The Reserve Bank of India (RBI) ban on banks issuing letters of undertaking (LoUs) and letters of comfort has come not a day too soon. That should put an end to any new violations of the kind that have jolted the entire banking system and raised new questions about the quality of supervision and governance. While the Punjab National Bank case is being investigated (and this will hopefully help the government trace the funds taken by Nirav Modi or his associates), there can be no comfort until all the LoUs issued by all the banks over the last decade are reported and analysed. The nation can afford nothing less than a full-fledged and transparent account of the letters so issued, the liabilities they raised, the liabilities still outstanding, and those which stand extinguished, and how.
This is, in short, a fit case for a forensic audit across banks. Many banks have already begun such a process and those that have not should be compelled to do so without any further delay; if necessary, by a regulatory order.

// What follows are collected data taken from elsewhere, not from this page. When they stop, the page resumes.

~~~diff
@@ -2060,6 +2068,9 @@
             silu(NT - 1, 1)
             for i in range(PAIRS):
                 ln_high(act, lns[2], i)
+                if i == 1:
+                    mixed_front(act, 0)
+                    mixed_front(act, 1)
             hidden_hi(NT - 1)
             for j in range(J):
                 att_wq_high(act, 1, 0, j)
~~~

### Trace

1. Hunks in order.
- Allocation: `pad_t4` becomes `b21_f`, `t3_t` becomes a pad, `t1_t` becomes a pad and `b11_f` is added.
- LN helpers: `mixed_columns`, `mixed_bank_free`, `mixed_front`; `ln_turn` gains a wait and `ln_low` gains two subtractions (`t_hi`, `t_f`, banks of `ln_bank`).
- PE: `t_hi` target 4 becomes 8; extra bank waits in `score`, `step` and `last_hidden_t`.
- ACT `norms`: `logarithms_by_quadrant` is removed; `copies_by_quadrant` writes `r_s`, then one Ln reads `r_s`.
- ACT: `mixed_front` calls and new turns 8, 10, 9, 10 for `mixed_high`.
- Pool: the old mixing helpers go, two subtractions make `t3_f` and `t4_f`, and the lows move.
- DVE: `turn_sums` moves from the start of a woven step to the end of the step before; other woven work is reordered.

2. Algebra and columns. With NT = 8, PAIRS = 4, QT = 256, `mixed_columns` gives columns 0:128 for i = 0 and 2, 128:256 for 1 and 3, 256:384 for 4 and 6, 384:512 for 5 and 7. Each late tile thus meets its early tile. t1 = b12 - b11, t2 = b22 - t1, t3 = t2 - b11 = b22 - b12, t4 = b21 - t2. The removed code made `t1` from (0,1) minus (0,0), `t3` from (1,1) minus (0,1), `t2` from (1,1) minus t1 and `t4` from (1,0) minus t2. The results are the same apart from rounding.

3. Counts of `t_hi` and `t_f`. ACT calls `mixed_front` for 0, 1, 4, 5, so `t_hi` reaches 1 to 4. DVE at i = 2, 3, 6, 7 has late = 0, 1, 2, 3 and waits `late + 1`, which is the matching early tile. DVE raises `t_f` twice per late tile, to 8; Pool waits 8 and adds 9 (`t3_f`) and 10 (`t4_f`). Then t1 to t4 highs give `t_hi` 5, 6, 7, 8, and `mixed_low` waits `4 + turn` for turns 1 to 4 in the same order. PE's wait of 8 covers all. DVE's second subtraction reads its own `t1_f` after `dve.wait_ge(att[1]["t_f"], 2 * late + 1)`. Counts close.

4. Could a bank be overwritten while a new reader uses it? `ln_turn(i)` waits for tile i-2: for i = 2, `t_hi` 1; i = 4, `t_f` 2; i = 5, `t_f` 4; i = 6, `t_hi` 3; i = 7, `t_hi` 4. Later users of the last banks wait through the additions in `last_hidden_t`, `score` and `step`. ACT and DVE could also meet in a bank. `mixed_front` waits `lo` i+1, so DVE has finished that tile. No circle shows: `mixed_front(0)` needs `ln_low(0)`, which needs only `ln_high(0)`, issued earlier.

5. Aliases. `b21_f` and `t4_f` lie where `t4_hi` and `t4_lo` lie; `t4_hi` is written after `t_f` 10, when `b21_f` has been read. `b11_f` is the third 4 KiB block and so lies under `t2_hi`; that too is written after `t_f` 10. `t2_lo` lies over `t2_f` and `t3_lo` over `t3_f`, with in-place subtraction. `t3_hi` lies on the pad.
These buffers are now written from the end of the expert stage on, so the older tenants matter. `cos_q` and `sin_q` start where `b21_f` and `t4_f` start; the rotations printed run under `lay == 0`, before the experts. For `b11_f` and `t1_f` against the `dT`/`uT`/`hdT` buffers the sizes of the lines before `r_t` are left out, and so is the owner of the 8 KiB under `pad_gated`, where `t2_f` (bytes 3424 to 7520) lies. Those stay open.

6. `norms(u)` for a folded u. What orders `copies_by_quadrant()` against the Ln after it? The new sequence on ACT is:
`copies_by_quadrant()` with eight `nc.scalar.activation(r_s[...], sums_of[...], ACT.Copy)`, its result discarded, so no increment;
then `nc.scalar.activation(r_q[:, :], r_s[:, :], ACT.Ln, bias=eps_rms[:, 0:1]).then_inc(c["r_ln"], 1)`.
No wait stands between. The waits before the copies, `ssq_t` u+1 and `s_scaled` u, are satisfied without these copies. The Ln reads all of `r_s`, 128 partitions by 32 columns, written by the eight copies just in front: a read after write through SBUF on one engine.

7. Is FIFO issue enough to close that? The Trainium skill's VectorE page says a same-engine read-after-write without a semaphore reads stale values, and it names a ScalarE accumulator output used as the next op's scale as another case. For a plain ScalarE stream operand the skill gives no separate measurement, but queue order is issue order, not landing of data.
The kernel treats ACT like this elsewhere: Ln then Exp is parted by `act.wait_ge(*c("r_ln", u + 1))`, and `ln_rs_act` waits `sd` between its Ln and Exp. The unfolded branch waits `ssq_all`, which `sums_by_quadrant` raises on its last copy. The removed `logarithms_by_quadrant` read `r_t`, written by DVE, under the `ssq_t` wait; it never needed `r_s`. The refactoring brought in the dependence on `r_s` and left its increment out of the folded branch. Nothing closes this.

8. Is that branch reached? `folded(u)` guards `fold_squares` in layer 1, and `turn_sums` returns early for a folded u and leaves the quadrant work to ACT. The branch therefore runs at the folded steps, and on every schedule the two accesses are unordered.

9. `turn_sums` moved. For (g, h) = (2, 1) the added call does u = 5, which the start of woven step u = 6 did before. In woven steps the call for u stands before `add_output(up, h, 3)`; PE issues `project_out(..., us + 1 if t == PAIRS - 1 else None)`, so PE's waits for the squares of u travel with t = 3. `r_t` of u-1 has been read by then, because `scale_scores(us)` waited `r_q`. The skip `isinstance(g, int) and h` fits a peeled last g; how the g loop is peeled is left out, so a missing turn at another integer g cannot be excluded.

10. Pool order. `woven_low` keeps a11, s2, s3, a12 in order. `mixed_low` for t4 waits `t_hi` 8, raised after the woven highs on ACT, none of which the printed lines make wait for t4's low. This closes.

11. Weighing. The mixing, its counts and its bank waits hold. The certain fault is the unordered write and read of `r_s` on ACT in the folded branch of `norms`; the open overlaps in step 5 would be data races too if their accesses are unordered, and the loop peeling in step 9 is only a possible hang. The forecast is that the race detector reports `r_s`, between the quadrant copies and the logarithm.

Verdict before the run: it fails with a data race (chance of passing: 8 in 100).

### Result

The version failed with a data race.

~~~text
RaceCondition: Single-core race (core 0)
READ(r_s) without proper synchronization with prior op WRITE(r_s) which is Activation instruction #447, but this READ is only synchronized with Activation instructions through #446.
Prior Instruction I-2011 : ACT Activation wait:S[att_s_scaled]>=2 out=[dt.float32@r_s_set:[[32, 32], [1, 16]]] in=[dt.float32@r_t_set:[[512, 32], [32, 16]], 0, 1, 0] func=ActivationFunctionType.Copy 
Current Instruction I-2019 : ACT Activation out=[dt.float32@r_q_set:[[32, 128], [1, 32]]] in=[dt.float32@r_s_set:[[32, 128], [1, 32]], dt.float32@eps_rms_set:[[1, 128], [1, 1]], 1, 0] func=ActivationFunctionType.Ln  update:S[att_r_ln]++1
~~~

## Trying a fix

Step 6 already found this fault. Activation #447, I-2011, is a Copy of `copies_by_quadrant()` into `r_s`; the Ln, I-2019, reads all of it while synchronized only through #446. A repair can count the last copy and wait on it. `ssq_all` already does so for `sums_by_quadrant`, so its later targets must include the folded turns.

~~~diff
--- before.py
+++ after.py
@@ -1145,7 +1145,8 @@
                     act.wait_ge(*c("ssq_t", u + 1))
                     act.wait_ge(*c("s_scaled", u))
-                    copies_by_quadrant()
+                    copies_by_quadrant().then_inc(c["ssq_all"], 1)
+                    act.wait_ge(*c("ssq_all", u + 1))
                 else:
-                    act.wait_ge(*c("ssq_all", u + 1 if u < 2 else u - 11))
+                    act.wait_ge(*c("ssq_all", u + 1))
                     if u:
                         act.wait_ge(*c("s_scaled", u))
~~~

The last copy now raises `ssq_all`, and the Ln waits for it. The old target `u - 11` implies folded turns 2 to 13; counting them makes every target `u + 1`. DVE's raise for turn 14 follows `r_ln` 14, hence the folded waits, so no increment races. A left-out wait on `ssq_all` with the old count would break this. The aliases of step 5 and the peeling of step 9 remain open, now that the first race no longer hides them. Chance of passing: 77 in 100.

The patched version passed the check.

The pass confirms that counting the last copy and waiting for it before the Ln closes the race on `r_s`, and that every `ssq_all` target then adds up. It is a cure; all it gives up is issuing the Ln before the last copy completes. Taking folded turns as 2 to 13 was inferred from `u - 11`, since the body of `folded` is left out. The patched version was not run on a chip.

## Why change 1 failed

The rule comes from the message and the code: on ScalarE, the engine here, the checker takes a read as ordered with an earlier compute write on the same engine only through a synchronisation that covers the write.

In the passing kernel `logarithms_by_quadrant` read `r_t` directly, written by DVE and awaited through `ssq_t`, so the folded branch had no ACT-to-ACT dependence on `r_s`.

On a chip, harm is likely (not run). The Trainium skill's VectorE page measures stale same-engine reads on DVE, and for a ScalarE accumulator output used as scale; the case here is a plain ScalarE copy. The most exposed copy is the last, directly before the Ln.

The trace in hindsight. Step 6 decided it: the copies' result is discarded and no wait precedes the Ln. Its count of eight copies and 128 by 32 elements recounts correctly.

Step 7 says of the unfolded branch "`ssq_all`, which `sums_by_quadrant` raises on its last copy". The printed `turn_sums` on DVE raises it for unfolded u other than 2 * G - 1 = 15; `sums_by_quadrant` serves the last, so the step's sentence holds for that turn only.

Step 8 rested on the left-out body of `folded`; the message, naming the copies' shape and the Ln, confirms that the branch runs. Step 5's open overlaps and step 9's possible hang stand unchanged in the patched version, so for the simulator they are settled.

But the audits are by no means an easy task given the complex nature of the transactions, compounded further by reports of deep-rooted connivance between multiple parties at various levels to defeat the checks and balances in the system. Most forensic auditors are currently busy in:
i) LoU reconciliations: examining and reconciling data for the last 7-10 years relating to LoUs issued, settled, and outstanding,
ii) Data analysis: performing the appropriate LoU and fund movement data analysis,
iii) Evaluation of the control environment: by making inquiries among bank staff, customers and their employees, and,
iv) Documentary checks: verifying all relevant documentary evidence in a conventional manner.
All these steps are excellent and much needed, but may not be enough to get a comprehensive evaluation and quantify the magnitude of the fraud, the modus operandi, and existence of other related frauds. The obvious “papers-amounts-people” checks must therefore be conducted alongside a macro-cum-micro analysis to ferret out the full nature of what has been going on under the guise of LoUs.
As an example, the macro approach should include a deeper check in all cases where the relevant staff has not been transferred out for over three years. Any particular employee or groups of employees who have been too long in the LoU or credit appraisal function without rotation should merit investigation. During this period, if any consultant, third party or contractual staff has been included regularly, the rights and privileges given to them must be checked and investigated.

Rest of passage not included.